Everything from the line that contains "The version read" through the last line of the listing must be copied exactly, with both of those lines included and no others.

> [EXERCISE MATERIALS]:
* * * * * * * * *

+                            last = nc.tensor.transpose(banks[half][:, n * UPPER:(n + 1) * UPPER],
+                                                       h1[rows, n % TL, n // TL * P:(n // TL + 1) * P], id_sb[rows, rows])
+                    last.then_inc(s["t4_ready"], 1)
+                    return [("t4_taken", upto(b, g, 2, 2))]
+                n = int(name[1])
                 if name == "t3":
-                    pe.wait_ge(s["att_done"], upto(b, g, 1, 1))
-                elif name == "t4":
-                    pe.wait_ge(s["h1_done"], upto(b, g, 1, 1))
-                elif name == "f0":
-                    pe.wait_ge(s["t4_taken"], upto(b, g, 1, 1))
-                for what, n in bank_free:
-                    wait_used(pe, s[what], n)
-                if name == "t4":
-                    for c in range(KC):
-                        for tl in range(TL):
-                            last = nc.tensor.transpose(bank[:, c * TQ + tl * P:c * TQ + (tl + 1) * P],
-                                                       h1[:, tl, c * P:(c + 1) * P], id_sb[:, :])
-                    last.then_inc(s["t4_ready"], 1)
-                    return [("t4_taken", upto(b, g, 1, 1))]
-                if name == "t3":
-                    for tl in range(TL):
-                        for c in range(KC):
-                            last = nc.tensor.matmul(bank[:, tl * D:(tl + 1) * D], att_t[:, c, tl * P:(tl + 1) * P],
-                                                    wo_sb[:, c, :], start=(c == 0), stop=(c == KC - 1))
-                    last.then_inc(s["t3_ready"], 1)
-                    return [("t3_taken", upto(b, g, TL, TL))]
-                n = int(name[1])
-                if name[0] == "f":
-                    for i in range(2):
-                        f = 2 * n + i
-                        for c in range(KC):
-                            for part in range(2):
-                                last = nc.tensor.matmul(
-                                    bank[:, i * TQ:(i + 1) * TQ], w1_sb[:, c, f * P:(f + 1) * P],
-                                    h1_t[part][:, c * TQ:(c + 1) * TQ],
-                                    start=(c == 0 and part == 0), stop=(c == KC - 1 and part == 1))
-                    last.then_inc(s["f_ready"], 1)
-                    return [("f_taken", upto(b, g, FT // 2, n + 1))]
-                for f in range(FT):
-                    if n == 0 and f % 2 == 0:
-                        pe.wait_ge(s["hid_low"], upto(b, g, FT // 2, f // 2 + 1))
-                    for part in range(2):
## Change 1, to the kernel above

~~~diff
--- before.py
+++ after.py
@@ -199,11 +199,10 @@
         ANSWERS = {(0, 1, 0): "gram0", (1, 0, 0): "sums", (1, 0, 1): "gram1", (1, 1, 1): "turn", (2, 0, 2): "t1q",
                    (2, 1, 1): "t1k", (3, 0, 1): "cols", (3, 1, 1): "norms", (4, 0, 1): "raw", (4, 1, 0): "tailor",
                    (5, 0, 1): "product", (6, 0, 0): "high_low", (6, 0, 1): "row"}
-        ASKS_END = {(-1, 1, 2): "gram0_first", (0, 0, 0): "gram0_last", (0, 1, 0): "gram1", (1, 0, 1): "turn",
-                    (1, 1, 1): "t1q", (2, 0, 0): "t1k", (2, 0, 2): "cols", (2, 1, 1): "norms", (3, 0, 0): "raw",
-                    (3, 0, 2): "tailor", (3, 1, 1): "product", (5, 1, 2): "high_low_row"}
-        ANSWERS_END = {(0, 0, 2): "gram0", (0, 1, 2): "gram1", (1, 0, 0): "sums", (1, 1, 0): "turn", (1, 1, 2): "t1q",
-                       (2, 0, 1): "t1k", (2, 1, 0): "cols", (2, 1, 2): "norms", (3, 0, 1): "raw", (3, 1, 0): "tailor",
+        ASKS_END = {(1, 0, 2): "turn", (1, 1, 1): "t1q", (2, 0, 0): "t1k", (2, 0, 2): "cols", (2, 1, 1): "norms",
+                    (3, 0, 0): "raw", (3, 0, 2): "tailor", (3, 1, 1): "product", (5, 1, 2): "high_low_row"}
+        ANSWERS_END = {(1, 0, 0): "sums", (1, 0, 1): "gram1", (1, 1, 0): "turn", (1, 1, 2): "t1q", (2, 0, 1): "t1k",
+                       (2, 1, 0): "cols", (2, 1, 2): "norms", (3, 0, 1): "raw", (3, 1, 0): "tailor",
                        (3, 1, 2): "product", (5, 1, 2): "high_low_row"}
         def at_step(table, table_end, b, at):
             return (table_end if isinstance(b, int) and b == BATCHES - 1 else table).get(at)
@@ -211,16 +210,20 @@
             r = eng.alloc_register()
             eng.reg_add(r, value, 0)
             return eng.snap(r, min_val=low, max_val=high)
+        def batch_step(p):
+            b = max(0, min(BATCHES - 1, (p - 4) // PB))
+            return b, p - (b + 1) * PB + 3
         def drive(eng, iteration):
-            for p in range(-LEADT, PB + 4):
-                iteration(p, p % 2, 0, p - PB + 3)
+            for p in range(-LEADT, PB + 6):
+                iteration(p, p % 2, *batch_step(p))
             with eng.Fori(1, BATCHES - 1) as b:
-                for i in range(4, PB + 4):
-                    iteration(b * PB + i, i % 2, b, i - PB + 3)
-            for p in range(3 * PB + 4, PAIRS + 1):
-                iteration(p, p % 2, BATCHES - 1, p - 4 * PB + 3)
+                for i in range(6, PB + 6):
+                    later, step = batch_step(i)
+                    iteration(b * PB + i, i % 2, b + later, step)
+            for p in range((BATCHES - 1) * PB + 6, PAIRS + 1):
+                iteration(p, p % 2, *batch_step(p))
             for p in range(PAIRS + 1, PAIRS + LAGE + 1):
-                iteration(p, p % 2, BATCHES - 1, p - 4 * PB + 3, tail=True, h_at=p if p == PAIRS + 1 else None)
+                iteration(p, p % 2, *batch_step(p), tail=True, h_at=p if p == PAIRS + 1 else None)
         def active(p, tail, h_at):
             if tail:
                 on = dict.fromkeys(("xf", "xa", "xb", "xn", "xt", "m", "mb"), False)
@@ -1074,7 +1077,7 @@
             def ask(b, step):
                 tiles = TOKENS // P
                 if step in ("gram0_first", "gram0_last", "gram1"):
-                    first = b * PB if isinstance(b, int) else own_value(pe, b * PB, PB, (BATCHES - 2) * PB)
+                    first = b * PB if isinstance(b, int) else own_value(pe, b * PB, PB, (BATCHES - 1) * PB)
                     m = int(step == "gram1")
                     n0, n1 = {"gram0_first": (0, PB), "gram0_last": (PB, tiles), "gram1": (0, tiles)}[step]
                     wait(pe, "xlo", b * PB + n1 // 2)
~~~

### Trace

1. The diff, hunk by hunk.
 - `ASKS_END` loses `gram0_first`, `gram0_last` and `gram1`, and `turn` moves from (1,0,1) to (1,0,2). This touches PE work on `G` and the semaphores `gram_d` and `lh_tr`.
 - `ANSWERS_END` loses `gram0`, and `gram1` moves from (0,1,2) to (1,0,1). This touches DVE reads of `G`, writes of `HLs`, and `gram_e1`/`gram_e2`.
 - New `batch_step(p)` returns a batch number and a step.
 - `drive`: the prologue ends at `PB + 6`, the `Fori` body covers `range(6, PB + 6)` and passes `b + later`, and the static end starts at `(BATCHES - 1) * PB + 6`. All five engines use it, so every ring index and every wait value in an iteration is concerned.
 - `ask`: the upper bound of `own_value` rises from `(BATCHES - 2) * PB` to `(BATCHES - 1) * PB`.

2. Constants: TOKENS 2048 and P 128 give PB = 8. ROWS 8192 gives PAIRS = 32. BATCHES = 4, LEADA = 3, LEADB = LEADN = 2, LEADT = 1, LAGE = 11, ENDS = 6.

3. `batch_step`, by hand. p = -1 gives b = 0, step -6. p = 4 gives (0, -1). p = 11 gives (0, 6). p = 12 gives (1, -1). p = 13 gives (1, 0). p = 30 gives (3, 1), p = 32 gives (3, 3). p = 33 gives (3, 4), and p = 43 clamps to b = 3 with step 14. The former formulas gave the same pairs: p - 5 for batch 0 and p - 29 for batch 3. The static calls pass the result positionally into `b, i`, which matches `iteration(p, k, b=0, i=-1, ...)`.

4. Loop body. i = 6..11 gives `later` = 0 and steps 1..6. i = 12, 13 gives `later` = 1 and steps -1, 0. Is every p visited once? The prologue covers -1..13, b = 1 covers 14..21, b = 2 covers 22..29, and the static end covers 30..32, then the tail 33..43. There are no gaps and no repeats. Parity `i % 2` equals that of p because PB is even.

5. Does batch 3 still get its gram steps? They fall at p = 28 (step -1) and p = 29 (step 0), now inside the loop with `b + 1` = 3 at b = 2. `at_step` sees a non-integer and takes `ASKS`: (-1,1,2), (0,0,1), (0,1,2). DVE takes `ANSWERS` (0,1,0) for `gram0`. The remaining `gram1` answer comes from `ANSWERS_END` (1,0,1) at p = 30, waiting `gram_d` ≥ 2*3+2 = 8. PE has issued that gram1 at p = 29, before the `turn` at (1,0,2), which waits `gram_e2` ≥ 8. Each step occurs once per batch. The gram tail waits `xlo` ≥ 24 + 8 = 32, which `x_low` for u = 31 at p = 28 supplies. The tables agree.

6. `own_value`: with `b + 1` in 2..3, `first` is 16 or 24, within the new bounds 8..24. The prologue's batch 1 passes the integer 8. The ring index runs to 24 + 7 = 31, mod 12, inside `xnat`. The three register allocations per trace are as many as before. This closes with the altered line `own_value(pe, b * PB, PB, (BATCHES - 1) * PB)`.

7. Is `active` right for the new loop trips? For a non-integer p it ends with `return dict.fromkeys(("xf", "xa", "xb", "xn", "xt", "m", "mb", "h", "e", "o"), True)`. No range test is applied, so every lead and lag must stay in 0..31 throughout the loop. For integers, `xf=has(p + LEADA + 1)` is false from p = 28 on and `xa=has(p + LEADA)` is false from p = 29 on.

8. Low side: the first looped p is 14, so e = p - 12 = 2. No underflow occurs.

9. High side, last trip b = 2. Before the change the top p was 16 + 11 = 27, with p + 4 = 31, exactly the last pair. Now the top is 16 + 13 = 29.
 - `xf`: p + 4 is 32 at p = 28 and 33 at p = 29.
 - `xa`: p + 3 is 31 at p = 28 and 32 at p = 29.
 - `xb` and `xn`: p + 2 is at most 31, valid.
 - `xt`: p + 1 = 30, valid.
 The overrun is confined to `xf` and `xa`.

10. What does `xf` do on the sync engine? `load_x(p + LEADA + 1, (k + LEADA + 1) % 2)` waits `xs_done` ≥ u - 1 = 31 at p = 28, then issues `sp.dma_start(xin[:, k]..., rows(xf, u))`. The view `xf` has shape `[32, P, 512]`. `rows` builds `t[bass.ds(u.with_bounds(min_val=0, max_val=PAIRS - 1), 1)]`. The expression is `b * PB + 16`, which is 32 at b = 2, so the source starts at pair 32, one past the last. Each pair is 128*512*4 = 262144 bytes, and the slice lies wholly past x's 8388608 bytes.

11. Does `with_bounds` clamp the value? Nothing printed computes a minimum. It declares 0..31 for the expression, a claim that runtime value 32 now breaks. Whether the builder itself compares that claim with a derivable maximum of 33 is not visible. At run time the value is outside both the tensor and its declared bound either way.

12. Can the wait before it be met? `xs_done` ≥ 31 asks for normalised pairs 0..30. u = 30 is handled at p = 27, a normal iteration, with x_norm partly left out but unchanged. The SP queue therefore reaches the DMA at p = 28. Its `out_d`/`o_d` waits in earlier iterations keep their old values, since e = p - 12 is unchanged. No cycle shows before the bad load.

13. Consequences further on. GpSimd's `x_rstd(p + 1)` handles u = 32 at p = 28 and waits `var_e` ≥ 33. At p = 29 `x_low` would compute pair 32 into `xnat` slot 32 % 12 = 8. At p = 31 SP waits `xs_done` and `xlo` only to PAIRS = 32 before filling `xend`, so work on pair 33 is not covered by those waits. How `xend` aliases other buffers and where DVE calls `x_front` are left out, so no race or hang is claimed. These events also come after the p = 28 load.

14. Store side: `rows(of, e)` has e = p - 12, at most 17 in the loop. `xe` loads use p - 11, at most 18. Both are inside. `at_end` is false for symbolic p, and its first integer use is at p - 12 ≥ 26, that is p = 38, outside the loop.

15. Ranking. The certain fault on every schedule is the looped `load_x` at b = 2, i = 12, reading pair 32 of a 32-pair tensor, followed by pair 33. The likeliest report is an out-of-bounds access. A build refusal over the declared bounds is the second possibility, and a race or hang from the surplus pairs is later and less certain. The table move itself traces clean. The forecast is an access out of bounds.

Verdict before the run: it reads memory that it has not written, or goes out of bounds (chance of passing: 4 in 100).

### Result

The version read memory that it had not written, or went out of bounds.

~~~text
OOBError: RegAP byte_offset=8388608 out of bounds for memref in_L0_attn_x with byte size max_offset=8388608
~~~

* * * * * * * * *

> [SOLUTION FOR THIS TASK]:
The version read memory that it had not written, or went out of bounds.

~~~text
OOBError: RegAP byte_offset=8388608 out of bounds for memref in_L0_attn_x with byte size max_offset=8388608
~~~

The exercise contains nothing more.